La Cour rappelle que les sociétés ne peuvent pas invoquer des normes communautaires de manière abusive ou frauduleuse. Mais le fait qu'une société a été créée dans un État membre dans le but de bénéficier d'une législation plus avantageuse n'est pas, à elle seule, suffisante pour conclure à l'existence d'un usage abusif de la liberté d'établissement, explique-t-elle. Même si Cadbury Schweppes a décidé d'établir CSTS et CSTI à Dublin dans le but avoué de bénéficier d'un régime fiscal favorable, cela ne constitue pas, en soi, un abus, et n'exclut pas que Cadbury Schweppes puisse invoquer le droit communautaire, indique-t-elle. Mais la Cour note que la législation sur les SEC comporte une différence de traitement des sociétés résidentes en fonction du niveau d'imposition frappant la société qu'elles contrôlent.
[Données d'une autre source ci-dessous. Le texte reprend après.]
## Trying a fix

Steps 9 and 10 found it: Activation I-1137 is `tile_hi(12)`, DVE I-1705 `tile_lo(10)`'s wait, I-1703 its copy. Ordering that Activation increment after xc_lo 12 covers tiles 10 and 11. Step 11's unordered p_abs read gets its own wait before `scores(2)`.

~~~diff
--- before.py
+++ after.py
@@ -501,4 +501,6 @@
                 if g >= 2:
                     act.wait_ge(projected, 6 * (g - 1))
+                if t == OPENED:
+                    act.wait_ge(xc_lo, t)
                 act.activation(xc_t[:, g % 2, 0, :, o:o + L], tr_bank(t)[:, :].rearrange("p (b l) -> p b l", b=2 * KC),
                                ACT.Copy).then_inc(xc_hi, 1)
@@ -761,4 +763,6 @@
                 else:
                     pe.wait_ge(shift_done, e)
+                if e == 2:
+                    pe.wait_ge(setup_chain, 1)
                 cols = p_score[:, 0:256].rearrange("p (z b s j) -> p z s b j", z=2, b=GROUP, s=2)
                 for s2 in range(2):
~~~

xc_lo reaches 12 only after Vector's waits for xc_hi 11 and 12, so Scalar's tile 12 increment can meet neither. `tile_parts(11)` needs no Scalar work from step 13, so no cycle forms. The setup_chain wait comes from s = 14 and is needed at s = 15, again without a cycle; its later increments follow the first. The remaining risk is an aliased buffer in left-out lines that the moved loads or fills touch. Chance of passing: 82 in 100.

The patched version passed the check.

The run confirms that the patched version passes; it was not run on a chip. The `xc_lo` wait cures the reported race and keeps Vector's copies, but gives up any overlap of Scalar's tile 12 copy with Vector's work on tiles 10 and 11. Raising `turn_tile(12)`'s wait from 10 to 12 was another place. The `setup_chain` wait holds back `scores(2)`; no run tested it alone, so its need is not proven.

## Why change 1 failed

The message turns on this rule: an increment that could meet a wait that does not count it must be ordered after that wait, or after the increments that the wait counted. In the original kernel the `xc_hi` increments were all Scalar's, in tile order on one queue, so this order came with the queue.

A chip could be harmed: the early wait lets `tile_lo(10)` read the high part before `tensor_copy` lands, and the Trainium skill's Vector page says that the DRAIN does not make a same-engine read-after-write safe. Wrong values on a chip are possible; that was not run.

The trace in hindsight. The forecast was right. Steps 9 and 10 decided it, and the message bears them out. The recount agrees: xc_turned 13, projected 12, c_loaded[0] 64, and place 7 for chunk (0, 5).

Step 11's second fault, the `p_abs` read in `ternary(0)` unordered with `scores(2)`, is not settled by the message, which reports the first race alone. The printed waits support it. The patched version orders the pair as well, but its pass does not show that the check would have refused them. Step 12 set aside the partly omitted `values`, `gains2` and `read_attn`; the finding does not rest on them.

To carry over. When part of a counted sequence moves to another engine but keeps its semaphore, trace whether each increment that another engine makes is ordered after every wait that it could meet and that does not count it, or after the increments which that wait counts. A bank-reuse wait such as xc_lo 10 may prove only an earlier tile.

Cette différence de traitement crée un désavantage fiscal pour la société résidente à laquelle la législation sur les SEC est applicable. Cette législation est donc contraire au principe de la liberté d'établissement. La Cour rappelle que cette législation peut toutefois être justifiée: - si elle vise spécifiquement les montages purement artificiels destinés uniquement à éluder l'impôt national normalement dû ; - si elle ne va pas au-delà de ce qui est nécessaire pour atteindre cet objectif.
Elle se penche ensuite sur l'exception des 90% (voir supra), une disposition de la loi britannique qui exonère une société dans des situations dans lesquelles l'existence d'un montage purement artificiel aux seules fins fiscales apparaît exclue (par exemple la distribution de 90% des bénéfices d'une filiale à sa société mère ou l'accomplissement par la SEC d'activités commerciales). En appliquant ensuite le test du « mobile », elle constate que le fait que la volonté d'obtenir un allègement fiscal a inspiré la constitution de la SEC ainsi que la conclusion de transactions entre la SEC et la société résidente n'est pas suffisant pour conclure à l'existence d'un montage purement artificiel. Elle note que la constatation de l'existence d'un tel montage exige, « outre un élément subjectif, qu'il ressorte d'éléments objectifs et vérifiables produits par la société résidente relatifs, notamment, au degré d'existence physique de la SEC en termes de locaux, de personnel et d'équipements, que la constitution d'une SEC ne correspond pas à une réalité économique, c'est-à-dire à une implantation réelle ayant pour objet l'accomplissement d'activités économiques effectives dans l'État membre d'accueil ». Et de conclure: « Il incombe aux Special Commissioners de vérifier si le test du mobile se prête à une interprétation qui prend en compte de tels critères objectifs ». Si tel est le cas, la législation sur les SEC devrait être considérée comme compatible avec le droit communautaire. Mais « si les critères sur lesquels repose ce test signifient qu'une société résidente entre dans le champ d'application de la législation, nonobstant l'absence d'éléments objectifs de nature à révéler l'existence d'un montage purement artificiel, la législation serait contraire au droit communautaire ».